━━━━━ Input records

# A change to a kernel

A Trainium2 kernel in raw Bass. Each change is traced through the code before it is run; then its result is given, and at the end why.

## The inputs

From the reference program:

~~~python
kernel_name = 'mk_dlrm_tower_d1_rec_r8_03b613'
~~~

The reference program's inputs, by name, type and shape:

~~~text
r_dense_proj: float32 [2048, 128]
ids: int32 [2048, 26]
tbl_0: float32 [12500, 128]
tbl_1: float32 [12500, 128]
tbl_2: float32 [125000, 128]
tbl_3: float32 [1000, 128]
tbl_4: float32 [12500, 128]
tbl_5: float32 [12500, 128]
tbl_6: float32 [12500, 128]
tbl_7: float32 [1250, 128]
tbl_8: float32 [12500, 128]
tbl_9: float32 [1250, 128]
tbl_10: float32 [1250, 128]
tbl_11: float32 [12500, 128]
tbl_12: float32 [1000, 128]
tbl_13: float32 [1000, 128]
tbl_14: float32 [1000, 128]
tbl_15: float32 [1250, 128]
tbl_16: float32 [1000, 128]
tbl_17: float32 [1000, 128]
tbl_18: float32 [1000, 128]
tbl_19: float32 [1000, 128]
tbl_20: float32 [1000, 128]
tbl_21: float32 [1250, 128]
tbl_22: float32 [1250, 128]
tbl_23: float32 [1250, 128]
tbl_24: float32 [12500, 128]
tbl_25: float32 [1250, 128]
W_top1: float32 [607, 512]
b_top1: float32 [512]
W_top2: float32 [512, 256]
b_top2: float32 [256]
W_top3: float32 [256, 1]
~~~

━━━━━━━━━━

# Task objective
Please retype, exactly as written, every line from the line containing "b_top1: float32 [512]" through the last line of the records above, including both of those lines, and nothing else.

# Answer area
b_top1: float32 [512]
W_top2: float32 [512, 256]
b_top2: float32 [256]
W_top3: float32 [256, 1]
~~~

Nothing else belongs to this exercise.